:: DATASET EXTRACT ::
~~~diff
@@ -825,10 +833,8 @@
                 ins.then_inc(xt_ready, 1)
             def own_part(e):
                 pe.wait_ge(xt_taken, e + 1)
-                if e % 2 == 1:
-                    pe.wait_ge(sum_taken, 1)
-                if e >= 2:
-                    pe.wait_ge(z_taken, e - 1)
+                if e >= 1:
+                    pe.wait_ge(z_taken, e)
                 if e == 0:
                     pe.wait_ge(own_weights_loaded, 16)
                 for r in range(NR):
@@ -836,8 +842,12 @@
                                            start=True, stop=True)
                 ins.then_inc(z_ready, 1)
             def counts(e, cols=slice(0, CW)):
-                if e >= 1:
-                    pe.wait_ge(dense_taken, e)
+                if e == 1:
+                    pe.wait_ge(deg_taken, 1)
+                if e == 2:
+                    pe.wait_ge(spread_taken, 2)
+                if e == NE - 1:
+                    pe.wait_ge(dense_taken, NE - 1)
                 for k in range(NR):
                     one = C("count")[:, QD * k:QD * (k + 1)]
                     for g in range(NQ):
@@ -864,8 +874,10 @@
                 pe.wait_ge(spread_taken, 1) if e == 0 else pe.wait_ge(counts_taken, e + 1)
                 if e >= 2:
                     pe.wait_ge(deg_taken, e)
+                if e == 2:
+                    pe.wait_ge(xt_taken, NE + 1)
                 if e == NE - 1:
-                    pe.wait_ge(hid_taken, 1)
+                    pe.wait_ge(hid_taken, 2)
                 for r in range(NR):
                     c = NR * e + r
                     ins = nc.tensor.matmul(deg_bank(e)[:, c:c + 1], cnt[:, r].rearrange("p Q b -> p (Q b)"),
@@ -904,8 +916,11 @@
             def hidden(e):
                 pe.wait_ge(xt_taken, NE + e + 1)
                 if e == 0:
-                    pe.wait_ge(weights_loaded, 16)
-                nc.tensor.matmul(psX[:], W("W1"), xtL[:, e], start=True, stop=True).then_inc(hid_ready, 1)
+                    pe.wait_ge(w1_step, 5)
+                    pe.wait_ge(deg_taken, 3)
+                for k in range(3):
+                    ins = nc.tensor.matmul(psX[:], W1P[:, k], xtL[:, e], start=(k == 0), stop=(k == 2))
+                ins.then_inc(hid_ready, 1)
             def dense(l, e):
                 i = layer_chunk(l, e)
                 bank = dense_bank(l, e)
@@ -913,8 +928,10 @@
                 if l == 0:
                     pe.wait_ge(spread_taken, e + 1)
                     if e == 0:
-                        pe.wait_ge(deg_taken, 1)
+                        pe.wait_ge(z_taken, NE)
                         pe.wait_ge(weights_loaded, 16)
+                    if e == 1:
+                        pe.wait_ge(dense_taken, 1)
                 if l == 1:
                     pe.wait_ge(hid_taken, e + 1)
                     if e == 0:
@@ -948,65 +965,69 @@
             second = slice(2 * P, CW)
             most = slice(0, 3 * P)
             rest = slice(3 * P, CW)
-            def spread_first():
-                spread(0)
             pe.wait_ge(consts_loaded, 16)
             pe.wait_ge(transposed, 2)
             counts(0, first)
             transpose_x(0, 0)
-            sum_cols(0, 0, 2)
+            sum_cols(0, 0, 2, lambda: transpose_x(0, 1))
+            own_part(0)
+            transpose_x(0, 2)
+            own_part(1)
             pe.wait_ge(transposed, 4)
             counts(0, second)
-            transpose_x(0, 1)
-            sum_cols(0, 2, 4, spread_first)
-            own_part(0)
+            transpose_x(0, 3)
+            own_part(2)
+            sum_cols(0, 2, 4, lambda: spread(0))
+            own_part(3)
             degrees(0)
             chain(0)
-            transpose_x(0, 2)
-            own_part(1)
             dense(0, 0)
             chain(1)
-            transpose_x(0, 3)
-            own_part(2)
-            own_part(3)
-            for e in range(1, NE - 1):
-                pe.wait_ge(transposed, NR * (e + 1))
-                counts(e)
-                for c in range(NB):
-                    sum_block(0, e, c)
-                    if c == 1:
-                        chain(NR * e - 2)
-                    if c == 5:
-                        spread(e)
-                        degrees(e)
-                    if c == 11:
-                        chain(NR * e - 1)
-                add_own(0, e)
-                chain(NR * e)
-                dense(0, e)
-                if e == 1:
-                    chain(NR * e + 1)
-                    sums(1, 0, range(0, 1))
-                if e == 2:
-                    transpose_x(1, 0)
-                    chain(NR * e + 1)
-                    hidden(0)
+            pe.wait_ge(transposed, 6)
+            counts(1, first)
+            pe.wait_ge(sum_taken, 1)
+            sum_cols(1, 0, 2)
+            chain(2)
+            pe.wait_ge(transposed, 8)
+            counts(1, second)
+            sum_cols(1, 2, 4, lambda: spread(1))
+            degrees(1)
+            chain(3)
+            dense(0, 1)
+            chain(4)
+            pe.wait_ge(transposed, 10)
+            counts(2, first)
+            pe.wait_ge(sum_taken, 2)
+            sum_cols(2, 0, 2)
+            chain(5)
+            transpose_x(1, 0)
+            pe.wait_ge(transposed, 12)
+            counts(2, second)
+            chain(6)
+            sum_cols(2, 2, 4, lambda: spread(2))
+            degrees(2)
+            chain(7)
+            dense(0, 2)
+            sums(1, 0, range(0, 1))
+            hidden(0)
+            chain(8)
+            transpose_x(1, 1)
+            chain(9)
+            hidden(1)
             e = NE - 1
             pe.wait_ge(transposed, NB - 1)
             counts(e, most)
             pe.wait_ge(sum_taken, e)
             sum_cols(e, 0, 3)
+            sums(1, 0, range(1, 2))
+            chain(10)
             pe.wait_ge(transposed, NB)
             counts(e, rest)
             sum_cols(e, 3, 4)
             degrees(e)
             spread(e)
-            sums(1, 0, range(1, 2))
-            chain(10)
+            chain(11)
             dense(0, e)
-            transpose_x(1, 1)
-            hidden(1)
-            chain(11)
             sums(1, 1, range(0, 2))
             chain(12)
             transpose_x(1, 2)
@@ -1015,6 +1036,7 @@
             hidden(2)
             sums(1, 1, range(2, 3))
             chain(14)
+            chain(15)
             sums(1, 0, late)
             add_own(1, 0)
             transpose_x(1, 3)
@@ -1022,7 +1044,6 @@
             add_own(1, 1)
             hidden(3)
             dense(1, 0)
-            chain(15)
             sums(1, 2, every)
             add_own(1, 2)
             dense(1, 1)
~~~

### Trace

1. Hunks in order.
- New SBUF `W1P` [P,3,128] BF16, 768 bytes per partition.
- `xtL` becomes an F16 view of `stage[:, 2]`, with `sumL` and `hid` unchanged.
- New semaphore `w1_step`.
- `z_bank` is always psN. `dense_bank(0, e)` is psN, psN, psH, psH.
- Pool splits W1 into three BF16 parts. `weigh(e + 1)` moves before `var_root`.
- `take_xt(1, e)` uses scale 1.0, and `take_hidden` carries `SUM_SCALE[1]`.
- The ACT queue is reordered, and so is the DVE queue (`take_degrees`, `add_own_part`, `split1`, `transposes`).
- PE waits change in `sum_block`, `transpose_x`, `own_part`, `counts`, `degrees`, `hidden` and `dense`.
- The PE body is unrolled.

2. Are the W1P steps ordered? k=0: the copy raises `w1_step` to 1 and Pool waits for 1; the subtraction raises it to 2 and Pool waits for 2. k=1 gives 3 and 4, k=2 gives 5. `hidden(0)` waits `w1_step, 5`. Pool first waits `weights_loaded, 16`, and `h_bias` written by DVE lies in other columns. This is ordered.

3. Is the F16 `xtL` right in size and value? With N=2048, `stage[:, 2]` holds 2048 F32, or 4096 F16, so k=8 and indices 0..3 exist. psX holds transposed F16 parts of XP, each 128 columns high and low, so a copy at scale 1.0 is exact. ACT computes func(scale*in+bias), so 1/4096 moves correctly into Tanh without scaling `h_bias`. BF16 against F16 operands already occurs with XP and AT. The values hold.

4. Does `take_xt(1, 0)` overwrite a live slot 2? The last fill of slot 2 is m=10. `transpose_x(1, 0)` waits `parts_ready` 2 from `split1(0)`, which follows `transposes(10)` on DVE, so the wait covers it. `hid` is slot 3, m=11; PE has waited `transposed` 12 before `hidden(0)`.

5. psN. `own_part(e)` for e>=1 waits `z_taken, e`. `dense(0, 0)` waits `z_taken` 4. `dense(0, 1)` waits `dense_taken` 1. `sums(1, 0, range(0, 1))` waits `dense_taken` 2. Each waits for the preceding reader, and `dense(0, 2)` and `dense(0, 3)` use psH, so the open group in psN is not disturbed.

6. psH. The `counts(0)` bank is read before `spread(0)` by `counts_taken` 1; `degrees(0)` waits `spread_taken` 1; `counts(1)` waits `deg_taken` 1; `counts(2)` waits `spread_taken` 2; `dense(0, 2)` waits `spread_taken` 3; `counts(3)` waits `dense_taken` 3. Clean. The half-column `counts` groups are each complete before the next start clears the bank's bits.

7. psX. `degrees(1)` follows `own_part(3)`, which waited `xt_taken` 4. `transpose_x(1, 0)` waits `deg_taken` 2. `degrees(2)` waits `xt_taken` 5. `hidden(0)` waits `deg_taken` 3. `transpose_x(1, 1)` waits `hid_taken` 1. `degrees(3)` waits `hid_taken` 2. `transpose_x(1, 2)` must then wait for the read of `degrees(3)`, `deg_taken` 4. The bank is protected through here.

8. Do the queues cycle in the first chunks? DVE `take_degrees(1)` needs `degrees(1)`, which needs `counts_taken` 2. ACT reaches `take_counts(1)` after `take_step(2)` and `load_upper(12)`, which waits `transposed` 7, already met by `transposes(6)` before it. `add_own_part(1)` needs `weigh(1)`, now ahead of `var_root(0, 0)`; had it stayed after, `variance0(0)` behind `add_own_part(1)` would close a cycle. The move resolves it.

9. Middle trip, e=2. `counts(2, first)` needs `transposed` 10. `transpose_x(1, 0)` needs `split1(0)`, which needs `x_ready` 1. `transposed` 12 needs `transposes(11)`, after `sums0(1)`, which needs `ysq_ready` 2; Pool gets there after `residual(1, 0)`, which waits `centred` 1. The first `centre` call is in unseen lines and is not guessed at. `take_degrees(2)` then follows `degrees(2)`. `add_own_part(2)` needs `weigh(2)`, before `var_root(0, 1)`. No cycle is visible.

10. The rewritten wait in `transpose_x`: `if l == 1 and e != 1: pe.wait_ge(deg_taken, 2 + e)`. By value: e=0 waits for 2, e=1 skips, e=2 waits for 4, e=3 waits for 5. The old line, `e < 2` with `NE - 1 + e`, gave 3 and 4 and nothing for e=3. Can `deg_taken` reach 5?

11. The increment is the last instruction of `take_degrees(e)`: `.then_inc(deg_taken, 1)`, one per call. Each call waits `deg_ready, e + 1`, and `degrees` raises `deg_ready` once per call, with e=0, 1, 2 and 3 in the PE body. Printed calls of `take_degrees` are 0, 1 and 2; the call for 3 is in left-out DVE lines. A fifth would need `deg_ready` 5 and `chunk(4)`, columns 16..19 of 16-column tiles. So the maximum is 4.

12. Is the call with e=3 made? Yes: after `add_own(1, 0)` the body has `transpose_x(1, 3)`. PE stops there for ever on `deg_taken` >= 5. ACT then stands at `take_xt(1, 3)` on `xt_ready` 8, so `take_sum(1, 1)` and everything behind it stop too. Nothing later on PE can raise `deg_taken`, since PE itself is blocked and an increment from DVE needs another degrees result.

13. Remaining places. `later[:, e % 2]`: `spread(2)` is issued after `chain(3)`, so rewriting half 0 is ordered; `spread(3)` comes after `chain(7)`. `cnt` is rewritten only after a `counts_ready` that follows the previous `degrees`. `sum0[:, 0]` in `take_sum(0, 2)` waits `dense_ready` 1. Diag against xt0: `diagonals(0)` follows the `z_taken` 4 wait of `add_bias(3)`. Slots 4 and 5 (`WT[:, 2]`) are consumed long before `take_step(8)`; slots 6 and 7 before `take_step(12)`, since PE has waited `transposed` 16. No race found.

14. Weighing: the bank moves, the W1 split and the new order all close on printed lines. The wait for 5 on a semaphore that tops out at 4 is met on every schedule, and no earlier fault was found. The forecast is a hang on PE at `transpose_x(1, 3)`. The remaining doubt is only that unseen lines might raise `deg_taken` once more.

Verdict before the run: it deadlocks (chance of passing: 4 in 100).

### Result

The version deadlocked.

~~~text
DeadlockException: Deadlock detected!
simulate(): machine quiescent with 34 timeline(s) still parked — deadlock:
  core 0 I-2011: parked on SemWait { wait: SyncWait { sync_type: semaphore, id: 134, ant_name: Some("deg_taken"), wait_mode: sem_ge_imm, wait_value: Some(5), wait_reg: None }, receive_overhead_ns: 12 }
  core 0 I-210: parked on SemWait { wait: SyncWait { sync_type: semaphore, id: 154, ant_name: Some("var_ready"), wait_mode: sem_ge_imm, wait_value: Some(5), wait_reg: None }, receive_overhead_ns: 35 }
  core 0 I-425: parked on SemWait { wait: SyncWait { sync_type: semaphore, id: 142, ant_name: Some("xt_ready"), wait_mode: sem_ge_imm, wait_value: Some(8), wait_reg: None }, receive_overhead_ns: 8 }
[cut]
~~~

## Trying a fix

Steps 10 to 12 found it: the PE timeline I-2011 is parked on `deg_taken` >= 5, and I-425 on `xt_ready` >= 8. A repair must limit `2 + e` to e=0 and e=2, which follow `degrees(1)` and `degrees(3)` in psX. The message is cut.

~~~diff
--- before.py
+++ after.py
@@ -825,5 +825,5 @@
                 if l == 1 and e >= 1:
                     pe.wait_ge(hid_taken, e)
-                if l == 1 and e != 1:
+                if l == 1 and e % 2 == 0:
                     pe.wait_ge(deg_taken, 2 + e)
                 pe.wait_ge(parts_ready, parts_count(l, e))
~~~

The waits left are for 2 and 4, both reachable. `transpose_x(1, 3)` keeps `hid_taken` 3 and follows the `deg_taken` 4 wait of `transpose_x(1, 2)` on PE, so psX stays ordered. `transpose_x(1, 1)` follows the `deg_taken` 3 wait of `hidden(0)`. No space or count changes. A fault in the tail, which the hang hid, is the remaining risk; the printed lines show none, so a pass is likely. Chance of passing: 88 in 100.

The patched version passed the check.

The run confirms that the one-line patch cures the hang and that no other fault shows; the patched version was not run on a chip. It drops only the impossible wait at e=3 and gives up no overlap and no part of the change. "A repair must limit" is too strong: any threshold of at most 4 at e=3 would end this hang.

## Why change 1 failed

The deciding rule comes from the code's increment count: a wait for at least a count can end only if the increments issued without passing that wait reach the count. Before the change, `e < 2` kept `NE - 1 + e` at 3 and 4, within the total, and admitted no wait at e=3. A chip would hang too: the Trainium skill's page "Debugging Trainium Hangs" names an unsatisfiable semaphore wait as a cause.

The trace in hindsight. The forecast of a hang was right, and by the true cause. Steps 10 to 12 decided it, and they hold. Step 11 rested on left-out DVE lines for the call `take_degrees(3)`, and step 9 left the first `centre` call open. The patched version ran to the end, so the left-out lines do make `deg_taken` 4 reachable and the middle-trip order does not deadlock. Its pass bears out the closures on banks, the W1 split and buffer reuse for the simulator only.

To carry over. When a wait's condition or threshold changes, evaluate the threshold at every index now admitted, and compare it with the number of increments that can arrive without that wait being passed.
:::
• _EXERCISE_
Using the records above, restate word for word the lines from the one with "scale 1.0, and" through the one with "overwrite a live", both included.

• _ANSWER TO THIS TASK_
- `take_xt(1, e)` uses scale 1.0, and `take_hidden` carries `SUM_SCALE[1]`.
- The ACT queue is reordered, and so is the DVE queue (`take_degrees`, `add_own_part`, `split1`, `transposes`).
- PE waits change in `sum_block`, `transpose_x`, `own_part`, `counts`, `degrees`, `hidden` and `dense`.
- The PE body is unrolled.

2. Are the W1P steps ordered? k=0: the copy raises `w1_step` to 1 and Pool waits for 1; the subtraction raises it to 2 and Pool waits for 2. k=1 gives 3 and 4, k=2 gives 5. `hidden(0)` waits `w1_step, 5`. Pool first waits `weights_loaded, 16`, and `h_bias` written by DVE lies in other columns. This is ordered.

3. Is the F16 `xtL` right in size and value? With N=2048, `stage[:, 2]` holds 2048 F32, or 4096 F16, so k=8 and indices 0..3 exist. psX holds transposed F16 parts of XP, each 128 columns high and low, so a copy at scale 1.0 is exact. ACT computes func(scale*in+bias), so 1/4096 moves correctly into Tanh without scaling `h_bias`. BF16 against F16 operands already occurs with XP and AT. The values hold.

4. Does `take_xt(1, 0)` overwrite a live slot 2? The last fill of slot 2 is m=10. `transpose_x(1, 0)` waits `parts_ready` 2 from `split1(0)`, which follows `transposes(10)` on DVE, so the wait covers it. `hid` is slot 3, m=11; PE has waited `transposed` 12 before `hidden(0)`.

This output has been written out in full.